Canadian Store (CAD)
You are currently shopping in our Canadian store. For orders outside of Canada, please switch to our international store. International and US orders are billed in US dollars.
NEW RELEASE: Maps and Memes offers a critical introduction to Canadian cartography and counter-mapping in indigenous, legal, and educational contexts. Exploring alternative conceptualizations of maps and mapmaking, the book theorizes the potentially creative and therapeutic uses of maps for indigenous healing from the legacies of residential schools and colonial dispossession.
In this special guest post, author Gwilym Lucas Eades introduces the idea of place-memes and its relevance to indigenous communities.
Humans have always made maps. Travelling to work each day, heading home for the holidays, or just going out for a stroll, all involve ancient mapping structures. Our maps are our dreams too when we make plans or figure out ways to get to where we want to be in life far in the future (or just for today). Maps and Memes explores how these themes relate to what it means to be indigenous in Canada.

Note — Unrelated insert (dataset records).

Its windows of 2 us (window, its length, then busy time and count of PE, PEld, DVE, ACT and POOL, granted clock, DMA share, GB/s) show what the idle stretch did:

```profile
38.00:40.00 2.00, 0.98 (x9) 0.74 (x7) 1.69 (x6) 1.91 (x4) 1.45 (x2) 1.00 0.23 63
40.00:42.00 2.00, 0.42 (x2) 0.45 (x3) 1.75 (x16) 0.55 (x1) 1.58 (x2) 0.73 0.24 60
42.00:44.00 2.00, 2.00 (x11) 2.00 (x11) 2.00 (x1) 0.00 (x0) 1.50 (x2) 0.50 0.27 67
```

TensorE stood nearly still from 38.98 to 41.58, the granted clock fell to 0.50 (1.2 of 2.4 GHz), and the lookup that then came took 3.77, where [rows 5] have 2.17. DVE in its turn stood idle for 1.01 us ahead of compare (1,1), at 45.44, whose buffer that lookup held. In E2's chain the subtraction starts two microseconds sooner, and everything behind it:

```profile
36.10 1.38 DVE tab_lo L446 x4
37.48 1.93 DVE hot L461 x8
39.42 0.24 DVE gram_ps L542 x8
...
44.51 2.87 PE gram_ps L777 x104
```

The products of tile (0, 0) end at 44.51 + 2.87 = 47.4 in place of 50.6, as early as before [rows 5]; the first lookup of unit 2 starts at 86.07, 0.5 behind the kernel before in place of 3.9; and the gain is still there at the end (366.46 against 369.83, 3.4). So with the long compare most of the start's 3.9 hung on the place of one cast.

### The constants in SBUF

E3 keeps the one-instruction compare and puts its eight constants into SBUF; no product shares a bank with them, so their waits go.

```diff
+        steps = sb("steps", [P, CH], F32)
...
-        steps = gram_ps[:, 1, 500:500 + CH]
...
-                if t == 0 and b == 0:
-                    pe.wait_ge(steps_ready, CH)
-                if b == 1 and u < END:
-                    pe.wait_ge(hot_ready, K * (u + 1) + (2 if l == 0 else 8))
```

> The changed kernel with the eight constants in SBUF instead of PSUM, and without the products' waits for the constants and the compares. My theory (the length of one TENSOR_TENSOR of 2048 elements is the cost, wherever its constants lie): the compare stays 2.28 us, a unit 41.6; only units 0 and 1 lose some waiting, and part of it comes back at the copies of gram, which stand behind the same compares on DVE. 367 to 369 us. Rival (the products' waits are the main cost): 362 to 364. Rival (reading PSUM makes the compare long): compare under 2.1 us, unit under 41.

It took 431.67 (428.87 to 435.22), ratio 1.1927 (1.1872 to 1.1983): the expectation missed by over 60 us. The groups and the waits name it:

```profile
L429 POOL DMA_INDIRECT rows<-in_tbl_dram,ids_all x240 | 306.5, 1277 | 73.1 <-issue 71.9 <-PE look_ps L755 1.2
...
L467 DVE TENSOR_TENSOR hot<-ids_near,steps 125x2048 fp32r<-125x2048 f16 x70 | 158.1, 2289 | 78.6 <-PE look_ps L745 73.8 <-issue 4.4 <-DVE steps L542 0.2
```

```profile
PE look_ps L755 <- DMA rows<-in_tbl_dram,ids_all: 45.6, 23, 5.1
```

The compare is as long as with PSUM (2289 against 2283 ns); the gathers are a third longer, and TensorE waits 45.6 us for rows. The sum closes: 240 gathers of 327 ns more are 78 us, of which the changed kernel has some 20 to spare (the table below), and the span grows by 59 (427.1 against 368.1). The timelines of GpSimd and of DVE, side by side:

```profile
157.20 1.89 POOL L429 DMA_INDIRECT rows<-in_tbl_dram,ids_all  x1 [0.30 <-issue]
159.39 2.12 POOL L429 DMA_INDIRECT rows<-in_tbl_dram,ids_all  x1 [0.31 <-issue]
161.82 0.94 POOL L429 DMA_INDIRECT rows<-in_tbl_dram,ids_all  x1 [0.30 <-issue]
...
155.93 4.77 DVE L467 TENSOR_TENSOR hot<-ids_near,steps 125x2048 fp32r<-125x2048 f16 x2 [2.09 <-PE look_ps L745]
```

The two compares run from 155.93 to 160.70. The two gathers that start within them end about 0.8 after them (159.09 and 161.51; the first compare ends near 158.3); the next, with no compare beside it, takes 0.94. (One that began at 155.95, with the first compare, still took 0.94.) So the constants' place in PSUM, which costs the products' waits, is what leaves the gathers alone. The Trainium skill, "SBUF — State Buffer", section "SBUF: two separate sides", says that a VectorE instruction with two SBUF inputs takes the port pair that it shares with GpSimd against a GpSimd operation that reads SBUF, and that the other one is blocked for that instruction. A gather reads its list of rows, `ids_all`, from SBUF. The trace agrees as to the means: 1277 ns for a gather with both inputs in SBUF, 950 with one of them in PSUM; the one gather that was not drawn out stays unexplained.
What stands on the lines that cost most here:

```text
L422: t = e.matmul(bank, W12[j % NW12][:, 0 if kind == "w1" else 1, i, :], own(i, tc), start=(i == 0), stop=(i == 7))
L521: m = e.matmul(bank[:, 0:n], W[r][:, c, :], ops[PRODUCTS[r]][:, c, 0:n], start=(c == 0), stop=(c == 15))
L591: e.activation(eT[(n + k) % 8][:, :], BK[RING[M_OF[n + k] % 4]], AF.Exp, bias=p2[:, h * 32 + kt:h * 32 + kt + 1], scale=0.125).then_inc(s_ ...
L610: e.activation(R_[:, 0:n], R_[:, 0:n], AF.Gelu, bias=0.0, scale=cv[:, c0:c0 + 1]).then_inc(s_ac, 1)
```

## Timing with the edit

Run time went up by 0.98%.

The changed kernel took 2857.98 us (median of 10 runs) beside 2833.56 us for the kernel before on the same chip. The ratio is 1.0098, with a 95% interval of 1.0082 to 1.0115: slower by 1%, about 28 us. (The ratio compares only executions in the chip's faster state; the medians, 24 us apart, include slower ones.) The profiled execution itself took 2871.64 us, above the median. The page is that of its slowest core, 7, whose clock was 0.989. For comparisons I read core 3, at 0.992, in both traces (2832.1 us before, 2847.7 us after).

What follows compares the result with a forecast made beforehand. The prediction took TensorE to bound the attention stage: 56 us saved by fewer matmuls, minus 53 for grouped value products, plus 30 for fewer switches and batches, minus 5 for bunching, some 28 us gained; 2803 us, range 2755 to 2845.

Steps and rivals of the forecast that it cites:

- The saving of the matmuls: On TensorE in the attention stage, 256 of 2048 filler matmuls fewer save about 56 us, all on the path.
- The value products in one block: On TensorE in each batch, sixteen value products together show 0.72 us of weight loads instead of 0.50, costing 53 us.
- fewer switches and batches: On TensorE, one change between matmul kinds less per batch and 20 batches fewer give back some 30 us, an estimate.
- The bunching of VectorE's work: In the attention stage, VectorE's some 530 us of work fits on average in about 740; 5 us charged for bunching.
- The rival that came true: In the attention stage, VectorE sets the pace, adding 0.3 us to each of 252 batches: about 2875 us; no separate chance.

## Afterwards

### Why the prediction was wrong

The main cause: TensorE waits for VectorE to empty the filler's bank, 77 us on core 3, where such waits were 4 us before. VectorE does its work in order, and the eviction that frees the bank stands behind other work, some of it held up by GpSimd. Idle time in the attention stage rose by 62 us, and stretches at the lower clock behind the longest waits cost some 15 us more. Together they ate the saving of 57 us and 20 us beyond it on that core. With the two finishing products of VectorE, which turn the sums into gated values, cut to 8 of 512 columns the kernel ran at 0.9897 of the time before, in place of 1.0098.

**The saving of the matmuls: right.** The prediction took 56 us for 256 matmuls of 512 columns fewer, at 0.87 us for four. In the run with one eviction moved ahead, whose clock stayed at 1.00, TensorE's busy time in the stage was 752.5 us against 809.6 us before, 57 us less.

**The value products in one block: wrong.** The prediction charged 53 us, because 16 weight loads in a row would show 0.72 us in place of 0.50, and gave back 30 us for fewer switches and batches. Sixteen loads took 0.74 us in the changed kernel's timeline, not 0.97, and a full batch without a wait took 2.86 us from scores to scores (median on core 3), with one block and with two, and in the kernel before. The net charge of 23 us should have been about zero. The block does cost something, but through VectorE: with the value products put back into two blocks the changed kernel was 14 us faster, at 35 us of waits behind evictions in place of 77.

Many indigenous place-names are ancient, from before living memory, and are a fact of life in Canada, with some of our best-known toponyms derived from aboriginal language (including our capital city). Less well-known to most people are the names that have always been there, spread out across the land, a living density of reference, meaning, and intergenerational knowledge that links up routes, places, and areas of interaction between humans, other animals, and their environments.
It was deceptively simple to come up with the idea of the place-meme. The components for the concept were partly there in writers whose books I admire including Keith Basso’s Wisdom Sits in Places (University of New Mexico Press) and Thomas F. Thornton’s Being and Place Among the Tlingit (University of Washington Press). These authors speak of the intergenerational nature of structures of place and space, of how place-based information is handed down in the form of stories and performed journeys from elders to youth over long periods of time. On the other hand, the place-meme combines complex ideas about evolution, geographic information, and indigenous knowledge that are not immediately obvious.
Place-memes are more than (named) places. They are meaningful, linked, sets of places with rich information attached in the form of stories, maps, names, and images that are handed down through time. Think of a route that is planned in advance, plotted on a map with a line connecting the start and end points of the journey. Imagine the difference between seeing such map for the first time without ever having physically traversed the route, and compare this to the experience of having gone somewhere before. How much more meaningful information we have in our brains (and our bodies) after the fact of arrival at the destination! Now imagine knowing a route so well that you can make the journey without any written map, and can describe in detail each nook and cranny of the path, including what plants grow there, and the kinds of birds or animal one will see along the way, in exquisite detail.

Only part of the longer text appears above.